Using ‘Side Gig’ Income to Help Qualify

Written by Posted On Thursday, 02 May 2024 00:00
Using ‘Side Gig’ Income to Help Qualify Photo by Alexander Grey on Unsplash

Lots have been said about ‘side gig’ income these days. You know, extra income outside of your current full time job. Whether it’s because things are a bit more expensive than they used to be or just because someone wants a little extra money on the side to do with whatever. Maybe it’s just a part time job somewhere or perhaps it’s a bit of consulting work. Whatever the source, while the extra income is nice to have, some might wonder if a lender will include it when qualifying for a home loan. The answer is probably not. Here’s why.

First, lenders want to see some stability in income. That’s why lenders can ask for at least a two year employment history. If you’ve applied for a  mortgage before, you’re familiar with the lender sending an employment verification form to your employer to verify how long you’ve been there and how much you make. Yes, that information is asked for on the initial loan application but lenders want some third party verification as well.

The income must also show consistency. It needs to be in your bank account on a regular basis. This is why paycheck stubs are often used to verify when you get paid and how much money you make, including year-to-date amounts. Lenders can use both stability and consistency when peeking into the future. Lenders also want to feel confident that your employment will continue into the future. By showing a history of both a lender can make a reasonable determination that you’ll keep your current job.

Okay, all of that is for your full time job. Now, what about this side gig business?

Side gig income still must meet the same qualifications. First, is there a history of this extra income? This can be shown by providing recent tax returns to show a two year history of receipt. This extra income needs to show the same amount of stability as your full time work.

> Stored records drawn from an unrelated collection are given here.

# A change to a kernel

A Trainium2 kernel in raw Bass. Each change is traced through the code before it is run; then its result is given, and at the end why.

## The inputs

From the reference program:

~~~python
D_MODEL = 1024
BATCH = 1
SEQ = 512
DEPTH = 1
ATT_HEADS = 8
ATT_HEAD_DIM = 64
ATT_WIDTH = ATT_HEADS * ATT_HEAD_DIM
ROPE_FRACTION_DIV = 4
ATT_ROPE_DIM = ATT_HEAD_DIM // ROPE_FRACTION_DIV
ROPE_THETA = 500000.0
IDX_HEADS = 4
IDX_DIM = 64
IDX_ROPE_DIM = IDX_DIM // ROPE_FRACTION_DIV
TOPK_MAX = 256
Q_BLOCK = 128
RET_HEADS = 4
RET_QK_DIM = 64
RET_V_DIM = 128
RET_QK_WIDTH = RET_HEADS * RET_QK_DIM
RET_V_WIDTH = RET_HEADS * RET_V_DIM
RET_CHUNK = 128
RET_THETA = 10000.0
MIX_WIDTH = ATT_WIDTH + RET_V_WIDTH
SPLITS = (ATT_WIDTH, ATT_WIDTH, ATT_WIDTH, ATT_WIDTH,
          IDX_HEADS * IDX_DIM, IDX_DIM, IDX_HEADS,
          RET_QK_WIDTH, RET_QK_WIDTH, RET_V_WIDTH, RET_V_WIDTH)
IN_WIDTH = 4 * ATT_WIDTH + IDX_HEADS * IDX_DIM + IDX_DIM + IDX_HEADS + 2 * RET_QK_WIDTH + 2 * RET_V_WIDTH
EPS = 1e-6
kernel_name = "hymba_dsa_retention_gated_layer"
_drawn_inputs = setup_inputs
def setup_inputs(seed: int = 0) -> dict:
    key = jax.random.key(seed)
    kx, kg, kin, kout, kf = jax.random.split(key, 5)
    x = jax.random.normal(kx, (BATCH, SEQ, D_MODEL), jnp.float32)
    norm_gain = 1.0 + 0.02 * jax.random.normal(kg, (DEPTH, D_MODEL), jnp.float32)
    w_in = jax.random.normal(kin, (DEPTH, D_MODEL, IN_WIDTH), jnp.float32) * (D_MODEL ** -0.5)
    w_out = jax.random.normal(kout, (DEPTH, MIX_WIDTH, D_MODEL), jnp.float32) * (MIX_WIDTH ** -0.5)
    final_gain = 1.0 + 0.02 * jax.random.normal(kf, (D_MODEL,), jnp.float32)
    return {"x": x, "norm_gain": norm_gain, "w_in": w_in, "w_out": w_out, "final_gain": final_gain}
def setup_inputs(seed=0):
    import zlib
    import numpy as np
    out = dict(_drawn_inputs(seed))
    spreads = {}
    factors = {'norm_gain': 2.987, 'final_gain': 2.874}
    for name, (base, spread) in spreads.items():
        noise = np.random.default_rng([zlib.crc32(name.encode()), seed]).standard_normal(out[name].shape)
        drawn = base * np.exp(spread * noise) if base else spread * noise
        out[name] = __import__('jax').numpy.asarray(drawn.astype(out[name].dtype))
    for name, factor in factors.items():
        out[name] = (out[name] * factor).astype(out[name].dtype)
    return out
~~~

If, for example, this new side gig money is relatively recent, it won’t fall into the category of consistency and therefore can’t be used to help qualify. A solid history? Yes. If not, then no.

Stability is also a key ingredient. Has this extra income been coming in for a while? And if so, is it likely to continue? If it meets the same qualifications as regular income, then yes. Showing this stability indicates the income is likely to continue and can be used to pay the bills.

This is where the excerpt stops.